4. “Back to Black” by Amy Winehouse (2006)
Sad breakup songs can still be catchy! That’s definitely the case with “Back to Black,” Amy Winehouse’s most famous song (and the first one she wrote for her second album).
This is a fun and easily-recognizable song to play on the piano. This video (above right) takes you through it. It’s in the key of D minor, and you’ll primarily need the chords Dm, Gm (second inversion), Bb (first inversion), and A (first inversion).
5. “Big Girls Cry” by Sia (2014)
Sia’s stunning vocals and highly relatable lyrics make this one a great candidate for your breakup playlist. It captures what it’s like to repress your feelings after a breakup and finally release them.
The song is in the key of F, and you’ll need to play Dm, F, C, Gm, Bb, and Am. This detailed video (below left) takes you through chords, strumming patterns, and tabs for riffs.
6. “Wrecking Ball” by Miley Cyrus (2013)
“Wrecking Ball” is probably one of the most famous breakup songs in recent memory. And even though she delivered a performance full of emotion on the song, Miley Cyrus didn’t write it. Maureen McDonald, the writer of the song, originally penned it for Beyonce.
This video (above right) offers a straightforward demonstration and play-along. It’s in the key of F, and you’ll only need to play Dm, F, C, and A#sus2.
7. “Heartbreak Hotel” by Whitney Houston ft. Faith Evans and Kelly Price (1998)
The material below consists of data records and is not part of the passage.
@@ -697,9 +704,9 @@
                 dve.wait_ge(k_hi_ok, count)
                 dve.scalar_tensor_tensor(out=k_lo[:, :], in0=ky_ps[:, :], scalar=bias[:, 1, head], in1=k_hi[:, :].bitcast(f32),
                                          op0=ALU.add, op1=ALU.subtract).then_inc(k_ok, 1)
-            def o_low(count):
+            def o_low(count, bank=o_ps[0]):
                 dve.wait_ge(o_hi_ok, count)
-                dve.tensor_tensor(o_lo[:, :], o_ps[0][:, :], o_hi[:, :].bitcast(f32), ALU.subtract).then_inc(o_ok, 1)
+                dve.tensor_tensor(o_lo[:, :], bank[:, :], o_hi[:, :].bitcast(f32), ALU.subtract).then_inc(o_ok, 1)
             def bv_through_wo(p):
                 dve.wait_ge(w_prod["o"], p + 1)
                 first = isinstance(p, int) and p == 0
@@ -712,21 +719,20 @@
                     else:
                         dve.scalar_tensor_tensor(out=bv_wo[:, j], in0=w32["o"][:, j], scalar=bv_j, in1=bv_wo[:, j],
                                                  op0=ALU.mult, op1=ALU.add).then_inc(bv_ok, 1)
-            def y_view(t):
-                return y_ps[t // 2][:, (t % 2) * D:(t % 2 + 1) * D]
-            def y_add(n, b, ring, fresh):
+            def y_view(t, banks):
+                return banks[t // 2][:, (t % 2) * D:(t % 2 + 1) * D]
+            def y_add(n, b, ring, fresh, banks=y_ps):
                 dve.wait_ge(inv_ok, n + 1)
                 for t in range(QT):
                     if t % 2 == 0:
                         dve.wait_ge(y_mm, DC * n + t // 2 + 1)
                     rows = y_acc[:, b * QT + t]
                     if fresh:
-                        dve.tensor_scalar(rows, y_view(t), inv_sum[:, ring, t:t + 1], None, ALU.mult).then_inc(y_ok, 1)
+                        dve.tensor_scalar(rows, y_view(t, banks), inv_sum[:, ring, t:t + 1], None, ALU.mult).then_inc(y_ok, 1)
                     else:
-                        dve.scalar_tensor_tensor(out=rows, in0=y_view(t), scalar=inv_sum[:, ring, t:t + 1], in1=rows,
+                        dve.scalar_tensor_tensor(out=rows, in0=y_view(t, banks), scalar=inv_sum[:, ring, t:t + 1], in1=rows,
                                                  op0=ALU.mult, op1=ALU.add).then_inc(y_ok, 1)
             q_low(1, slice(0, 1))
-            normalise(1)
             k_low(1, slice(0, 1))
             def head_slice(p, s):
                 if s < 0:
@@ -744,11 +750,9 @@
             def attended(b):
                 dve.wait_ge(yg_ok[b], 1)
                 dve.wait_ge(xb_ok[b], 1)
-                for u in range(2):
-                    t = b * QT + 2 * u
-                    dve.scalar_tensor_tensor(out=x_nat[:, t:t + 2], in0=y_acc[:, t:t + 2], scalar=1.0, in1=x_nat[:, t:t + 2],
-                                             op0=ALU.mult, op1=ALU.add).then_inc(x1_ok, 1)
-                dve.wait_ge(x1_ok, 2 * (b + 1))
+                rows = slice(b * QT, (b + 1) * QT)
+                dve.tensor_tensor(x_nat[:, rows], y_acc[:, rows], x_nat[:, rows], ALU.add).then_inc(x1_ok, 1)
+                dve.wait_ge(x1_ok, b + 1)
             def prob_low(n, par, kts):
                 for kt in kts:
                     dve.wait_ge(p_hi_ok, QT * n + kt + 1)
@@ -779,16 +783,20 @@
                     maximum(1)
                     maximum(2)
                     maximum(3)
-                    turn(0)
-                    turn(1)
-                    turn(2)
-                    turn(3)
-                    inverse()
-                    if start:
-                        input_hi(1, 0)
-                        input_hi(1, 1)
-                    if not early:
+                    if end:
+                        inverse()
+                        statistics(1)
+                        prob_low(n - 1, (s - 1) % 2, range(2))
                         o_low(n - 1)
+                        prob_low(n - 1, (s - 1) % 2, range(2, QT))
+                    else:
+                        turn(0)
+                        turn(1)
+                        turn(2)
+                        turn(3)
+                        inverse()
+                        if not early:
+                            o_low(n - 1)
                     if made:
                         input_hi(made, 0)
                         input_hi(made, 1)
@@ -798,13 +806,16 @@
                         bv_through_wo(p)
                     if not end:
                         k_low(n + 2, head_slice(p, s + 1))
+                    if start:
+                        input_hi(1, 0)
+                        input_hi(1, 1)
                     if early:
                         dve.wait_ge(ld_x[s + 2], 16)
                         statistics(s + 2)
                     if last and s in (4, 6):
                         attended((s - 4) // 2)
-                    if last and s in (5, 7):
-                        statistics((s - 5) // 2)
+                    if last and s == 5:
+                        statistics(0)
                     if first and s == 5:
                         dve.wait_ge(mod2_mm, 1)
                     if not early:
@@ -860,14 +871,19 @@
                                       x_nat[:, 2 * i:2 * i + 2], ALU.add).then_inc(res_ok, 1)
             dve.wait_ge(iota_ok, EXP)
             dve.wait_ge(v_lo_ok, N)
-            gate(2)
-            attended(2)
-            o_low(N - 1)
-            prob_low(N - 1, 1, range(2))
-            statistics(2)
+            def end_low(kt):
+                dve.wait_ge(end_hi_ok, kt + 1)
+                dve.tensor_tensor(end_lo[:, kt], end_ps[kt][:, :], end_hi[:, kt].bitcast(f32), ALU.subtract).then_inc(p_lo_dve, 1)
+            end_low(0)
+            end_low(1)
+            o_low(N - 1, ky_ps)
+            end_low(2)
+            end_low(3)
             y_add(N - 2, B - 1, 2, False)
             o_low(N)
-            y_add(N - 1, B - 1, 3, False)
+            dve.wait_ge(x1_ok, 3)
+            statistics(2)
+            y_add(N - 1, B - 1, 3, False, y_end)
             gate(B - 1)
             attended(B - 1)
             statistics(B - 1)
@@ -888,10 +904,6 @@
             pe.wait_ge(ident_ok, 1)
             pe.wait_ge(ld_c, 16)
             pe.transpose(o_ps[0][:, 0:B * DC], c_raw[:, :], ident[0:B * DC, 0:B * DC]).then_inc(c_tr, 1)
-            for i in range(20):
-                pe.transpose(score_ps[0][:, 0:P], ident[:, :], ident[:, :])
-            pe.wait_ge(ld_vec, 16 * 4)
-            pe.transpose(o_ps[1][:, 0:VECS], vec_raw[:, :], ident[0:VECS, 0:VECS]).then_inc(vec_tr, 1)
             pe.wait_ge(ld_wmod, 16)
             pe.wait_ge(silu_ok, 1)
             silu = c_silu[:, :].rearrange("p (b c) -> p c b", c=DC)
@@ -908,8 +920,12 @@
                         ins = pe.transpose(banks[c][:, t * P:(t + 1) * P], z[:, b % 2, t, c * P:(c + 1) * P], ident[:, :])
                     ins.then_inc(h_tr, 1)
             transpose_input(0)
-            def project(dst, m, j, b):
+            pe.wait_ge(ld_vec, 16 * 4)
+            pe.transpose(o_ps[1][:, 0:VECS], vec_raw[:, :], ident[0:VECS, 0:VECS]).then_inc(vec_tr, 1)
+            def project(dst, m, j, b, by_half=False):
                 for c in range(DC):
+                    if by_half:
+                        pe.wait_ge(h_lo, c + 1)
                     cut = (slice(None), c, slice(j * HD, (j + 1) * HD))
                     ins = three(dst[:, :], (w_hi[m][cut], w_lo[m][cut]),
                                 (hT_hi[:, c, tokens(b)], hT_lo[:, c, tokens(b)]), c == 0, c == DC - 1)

This isn’t one of Whitney Houston’s most famous songs, but it does mark a turning point in her career. Around the time she recorded it, she was beginning to shift more toward R&B.
This song was written in the somewhat unusual key of Eb minor. As you can see here, you only need to play five chords: Ebm7, Abm7, Fm7-5, Bb7, and Cbmaj7. The song is a genre-bender as it is, so feel free to experiment with effects, rhythms, etc.
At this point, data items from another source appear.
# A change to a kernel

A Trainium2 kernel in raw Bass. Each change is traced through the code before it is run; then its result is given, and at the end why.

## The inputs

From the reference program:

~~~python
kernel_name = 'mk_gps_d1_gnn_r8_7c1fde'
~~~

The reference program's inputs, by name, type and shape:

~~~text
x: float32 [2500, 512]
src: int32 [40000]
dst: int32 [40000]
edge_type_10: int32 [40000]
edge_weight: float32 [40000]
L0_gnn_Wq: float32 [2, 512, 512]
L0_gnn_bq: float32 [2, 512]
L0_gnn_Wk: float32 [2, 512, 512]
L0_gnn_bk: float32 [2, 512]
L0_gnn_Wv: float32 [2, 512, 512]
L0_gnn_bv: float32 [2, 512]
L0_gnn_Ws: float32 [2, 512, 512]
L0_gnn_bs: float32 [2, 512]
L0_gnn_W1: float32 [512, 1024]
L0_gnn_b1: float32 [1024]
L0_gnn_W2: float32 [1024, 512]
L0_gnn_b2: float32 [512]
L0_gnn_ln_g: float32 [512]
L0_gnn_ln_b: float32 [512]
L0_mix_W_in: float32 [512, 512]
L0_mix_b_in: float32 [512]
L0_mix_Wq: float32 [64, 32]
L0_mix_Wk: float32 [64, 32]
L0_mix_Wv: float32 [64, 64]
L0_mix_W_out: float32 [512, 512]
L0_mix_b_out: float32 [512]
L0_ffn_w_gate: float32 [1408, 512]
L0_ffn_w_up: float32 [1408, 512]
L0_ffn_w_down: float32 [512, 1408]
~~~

8. “Simple Twist of Fate” by Bob Dylan (1975)
If you’re trying to mend a broken heart, you might appreciate this sad song by Bob Dylan. Though the story it tells is a simple one, its lyrical imagery is nothing short of incredible.
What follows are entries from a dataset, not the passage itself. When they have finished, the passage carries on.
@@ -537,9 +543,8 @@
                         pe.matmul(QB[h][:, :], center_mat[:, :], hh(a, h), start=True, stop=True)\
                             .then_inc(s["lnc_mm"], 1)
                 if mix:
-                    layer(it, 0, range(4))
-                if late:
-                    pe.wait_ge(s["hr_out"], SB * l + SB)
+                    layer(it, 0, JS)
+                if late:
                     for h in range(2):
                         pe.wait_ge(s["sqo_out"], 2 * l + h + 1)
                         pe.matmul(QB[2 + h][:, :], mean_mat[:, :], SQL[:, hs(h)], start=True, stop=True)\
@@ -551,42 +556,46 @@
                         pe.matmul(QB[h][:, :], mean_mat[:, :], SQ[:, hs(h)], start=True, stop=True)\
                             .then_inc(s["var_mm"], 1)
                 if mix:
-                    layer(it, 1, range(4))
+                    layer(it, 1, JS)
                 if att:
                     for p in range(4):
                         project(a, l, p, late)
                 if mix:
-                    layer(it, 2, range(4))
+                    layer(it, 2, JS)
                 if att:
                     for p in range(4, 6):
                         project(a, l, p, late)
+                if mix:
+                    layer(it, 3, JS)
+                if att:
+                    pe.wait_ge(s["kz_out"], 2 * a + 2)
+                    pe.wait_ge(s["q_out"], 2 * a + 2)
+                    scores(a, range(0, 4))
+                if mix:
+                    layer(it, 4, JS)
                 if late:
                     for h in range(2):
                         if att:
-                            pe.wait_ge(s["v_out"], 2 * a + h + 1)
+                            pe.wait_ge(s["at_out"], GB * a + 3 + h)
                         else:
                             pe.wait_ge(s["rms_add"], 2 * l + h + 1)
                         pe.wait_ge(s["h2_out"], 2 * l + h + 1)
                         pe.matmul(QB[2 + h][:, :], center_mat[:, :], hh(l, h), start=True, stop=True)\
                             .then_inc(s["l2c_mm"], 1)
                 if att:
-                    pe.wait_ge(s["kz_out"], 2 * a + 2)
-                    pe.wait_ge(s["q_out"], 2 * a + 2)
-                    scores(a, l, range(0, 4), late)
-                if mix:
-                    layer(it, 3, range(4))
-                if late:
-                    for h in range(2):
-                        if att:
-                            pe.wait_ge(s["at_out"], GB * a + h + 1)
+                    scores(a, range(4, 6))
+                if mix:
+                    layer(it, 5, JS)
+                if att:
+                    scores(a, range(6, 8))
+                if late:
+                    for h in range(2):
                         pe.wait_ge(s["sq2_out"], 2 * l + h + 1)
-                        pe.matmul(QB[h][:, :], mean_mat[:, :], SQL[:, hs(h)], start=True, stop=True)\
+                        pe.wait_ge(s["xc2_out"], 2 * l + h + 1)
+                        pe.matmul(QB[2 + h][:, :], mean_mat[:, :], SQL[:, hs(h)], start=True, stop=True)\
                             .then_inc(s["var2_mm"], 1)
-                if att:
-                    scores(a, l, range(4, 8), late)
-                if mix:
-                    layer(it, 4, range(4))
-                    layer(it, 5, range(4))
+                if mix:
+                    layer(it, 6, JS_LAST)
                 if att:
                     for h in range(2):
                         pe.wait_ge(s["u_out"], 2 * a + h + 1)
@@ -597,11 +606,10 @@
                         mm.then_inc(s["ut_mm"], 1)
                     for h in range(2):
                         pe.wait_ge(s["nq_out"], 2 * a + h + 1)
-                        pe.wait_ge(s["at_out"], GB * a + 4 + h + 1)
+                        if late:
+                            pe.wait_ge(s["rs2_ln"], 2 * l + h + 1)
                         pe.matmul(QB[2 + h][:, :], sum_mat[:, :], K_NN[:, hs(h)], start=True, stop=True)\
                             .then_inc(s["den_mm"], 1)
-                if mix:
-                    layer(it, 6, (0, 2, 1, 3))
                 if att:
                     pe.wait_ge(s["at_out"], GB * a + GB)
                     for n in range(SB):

Part of the beauty of Bob Dylan’s songs is their simplicity, and this one is a great example of simple beauty. This tutorial (video below left) shows you a version in standard tuning in the key of E. In this version, you’ll need to play E, Emaj7, E7, A, Asus2, Am, and B. Bob Dylan originally played the song in the open D tuning, with a capo at the second fret, in the key of D.
9. “Don’t Speak” by No Doubt (1995)
This breakup song is about Gwen Stefani’s breakup with Tony Kanal, No Doubt’s bassist. The two were together for seven years.
If you want to learn this powerful 90s breakup anthem, this tutorial (video above right) will show you the rhythm, riffs, and solos. In terms of chords, you will need Fm, Bbm, Eb, C, C#, D#, Cm, Gm, Bb, Db, Ab/C, B, and Gb/Bb. The song is in the key of F minor.
10. “Ex-Factor” by Lauryn Hill (1998)
This critically-acclaimed and immensely popular song might be from the 90s, but people still love it today. It was named the 18th greatest breakup song of all time by The Ringer in 2020.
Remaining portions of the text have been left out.